Breathing consists of 2 phases:

  1. Inhalation

  2. Exhalation

Inhalation (Inspiration)
  • During inhalation, the diaphragm and intercostal muscles contract, increasing the volume of the thoracic cavity.

  • This increases the volume of the thoracic (chest cavity) and draws air into the lungs, creating a pressure gradient that pulls air into the airways.

Exhalation (Expiration)
  • During exhalation, the diaphragm and intercostal muscles relax, decreasing the volume of the thoracic cavity.

  • This returns the thoracic cavity to its original volume, increasing pressure in the lungs and forcing air out.

Respiration is controlled by a part of the brain called the medulla oblongata, which is the primary control center for breathing.

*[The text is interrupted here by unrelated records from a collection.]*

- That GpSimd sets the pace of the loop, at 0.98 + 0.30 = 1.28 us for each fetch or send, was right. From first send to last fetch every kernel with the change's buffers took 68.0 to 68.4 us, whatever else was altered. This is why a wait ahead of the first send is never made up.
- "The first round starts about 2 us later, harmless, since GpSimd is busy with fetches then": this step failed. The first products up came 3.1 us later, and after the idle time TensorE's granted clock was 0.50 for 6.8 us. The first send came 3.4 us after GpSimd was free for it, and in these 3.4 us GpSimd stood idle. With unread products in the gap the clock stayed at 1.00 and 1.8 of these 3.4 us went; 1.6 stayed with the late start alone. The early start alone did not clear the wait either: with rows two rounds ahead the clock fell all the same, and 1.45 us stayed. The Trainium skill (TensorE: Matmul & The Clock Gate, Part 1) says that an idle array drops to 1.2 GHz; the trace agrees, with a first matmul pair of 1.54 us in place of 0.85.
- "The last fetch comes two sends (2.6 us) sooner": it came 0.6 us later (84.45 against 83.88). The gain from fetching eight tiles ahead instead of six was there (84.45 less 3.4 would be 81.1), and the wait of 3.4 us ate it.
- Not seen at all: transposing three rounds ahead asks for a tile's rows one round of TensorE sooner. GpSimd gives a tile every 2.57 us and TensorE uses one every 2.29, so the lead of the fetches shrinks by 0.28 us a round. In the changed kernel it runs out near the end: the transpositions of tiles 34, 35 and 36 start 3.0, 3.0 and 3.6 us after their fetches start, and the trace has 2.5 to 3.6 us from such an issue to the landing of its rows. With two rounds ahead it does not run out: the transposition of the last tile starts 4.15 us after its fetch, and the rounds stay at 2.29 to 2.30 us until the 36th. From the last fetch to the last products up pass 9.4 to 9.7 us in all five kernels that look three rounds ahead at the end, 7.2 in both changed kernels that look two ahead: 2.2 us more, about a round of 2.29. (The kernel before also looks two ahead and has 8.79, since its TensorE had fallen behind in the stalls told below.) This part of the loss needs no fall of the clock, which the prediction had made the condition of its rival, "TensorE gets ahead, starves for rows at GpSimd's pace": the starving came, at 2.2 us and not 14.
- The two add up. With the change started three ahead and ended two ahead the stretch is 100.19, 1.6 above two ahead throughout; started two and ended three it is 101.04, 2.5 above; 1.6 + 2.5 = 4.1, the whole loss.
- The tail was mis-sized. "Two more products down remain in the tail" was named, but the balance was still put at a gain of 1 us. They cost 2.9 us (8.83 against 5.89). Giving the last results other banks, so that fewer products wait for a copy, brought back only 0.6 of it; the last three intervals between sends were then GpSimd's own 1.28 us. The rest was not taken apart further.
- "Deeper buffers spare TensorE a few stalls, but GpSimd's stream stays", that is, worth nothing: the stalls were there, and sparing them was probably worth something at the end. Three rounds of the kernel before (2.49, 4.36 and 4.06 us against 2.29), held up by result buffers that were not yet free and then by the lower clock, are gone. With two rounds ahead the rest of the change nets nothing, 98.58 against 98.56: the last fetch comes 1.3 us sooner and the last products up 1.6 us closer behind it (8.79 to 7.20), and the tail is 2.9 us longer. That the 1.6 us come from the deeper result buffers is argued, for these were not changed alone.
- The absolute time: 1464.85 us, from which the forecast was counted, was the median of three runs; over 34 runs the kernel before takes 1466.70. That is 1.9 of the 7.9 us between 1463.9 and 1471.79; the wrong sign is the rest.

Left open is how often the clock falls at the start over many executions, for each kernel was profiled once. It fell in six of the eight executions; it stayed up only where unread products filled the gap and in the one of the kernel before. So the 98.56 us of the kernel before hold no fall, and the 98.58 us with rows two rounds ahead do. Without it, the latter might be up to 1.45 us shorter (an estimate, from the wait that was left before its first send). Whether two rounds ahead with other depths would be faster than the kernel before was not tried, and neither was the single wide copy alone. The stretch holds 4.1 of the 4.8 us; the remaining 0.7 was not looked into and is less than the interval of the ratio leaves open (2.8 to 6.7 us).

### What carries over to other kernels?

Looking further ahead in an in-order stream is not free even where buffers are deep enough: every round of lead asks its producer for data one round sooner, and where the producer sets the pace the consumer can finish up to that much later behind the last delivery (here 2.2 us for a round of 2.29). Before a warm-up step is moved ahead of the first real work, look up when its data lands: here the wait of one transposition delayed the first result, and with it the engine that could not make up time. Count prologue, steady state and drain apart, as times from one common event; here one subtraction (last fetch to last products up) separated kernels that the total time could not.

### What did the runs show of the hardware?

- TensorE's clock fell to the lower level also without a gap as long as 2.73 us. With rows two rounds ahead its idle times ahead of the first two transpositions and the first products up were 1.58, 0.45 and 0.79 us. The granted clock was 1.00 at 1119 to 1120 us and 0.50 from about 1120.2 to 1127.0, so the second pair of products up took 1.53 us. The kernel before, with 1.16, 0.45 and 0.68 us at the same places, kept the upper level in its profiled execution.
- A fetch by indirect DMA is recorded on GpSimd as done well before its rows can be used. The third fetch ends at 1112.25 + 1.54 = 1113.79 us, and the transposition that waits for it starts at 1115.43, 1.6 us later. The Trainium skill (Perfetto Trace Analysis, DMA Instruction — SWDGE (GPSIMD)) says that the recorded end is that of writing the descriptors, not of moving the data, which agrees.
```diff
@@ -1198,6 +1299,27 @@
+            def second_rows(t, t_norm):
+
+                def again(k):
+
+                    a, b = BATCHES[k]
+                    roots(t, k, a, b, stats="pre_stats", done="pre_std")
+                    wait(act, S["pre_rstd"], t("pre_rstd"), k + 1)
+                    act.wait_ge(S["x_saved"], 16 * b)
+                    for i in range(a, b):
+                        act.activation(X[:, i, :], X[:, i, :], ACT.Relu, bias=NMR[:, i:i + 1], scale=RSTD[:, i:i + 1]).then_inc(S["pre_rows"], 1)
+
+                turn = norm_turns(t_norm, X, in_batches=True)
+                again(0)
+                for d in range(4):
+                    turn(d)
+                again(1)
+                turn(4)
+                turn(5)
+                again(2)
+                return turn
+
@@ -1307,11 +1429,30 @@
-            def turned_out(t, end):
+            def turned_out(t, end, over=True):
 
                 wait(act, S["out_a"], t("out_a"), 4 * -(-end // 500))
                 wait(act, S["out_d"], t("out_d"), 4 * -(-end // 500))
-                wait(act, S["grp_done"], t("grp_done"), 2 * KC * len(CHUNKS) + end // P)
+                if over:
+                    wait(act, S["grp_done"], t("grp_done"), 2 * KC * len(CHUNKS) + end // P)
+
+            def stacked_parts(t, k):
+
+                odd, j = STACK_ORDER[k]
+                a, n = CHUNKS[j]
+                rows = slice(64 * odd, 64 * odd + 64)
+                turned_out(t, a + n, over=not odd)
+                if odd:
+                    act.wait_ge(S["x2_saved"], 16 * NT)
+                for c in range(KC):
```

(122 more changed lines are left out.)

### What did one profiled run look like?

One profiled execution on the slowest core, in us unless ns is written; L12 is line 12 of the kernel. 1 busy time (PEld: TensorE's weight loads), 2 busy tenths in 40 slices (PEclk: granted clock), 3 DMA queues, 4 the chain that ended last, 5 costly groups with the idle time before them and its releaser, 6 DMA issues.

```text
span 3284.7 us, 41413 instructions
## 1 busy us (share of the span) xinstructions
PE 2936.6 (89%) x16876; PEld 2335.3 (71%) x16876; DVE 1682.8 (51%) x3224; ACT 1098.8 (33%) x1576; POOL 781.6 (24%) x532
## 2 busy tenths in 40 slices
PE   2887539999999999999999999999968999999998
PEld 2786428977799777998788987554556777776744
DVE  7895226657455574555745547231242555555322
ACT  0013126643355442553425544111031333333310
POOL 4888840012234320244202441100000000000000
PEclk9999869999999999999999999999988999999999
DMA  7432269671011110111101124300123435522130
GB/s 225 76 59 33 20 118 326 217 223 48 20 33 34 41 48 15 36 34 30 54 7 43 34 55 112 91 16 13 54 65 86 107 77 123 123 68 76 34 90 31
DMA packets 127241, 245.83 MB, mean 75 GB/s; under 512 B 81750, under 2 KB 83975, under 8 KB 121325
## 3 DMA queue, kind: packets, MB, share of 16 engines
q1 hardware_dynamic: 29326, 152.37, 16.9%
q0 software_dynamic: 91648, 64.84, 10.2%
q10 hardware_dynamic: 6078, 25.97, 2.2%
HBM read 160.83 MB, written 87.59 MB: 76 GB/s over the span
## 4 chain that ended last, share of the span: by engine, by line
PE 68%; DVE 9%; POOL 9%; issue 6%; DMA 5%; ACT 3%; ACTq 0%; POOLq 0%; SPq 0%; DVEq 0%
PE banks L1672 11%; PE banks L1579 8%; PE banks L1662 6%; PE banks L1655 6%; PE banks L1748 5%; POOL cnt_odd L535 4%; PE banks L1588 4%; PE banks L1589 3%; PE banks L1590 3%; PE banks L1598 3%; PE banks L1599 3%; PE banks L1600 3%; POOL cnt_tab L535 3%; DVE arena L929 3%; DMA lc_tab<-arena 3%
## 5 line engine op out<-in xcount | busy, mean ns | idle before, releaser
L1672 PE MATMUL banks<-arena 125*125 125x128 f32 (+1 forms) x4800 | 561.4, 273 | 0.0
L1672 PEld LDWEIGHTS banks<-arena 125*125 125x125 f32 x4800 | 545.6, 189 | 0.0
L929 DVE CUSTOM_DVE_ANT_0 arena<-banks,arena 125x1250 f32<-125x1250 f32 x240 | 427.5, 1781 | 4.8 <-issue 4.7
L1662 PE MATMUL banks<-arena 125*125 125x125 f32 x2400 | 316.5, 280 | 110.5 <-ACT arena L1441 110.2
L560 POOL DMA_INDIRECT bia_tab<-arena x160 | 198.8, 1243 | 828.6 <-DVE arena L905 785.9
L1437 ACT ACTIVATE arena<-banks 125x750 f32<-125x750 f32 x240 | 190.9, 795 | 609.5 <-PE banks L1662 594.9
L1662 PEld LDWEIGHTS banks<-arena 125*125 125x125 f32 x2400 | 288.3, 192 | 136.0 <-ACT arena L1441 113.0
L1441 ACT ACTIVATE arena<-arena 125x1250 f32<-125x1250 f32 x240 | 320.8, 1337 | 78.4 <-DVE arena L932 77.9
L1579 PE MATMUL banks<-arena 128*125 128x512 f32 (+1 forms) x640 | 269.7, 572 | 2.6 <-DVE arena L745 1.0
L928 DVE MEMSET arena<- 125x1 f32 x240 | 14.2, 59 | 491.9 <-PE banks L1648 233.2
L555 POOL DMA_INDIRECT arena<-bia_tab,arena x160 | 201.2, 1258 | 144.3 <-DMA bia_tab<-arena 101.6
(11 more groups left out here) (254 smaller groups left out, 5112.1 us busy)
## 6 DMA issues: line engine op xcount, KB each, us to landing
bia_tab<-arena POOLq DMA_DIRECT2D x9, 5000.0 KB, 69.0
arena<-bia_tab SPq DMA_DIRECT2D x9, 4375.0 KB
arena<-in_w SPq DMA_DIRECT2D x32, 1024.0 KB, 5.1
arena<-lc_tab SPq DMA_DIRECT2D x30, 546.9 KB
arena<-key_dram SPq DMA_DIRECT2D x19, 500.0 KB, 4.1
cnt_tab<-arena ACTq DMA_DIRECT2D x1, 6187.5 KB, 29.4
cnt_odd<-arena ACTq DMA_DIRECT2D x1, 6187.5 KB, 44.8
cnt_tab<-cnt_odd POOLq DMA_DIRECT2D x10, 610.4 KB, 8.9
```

Respiration is controlled by a negative feedback cycle, which helps the body maintain homeostasis by adjusting breathing rate and depth in response to changes in blood oxygen and carbon dioxide levels.

Control of Breathing

*Medulla oblongata in the Brain controls breathing by monitoring blood pH and CO2 levels.

*Blood PH and Concentration of CO2 are the main factors influencing breathing rate and depth.

Body uses oxygen faster and produce Carbon dioxide waste during exercise, leading to increased CO2 levels in the blood.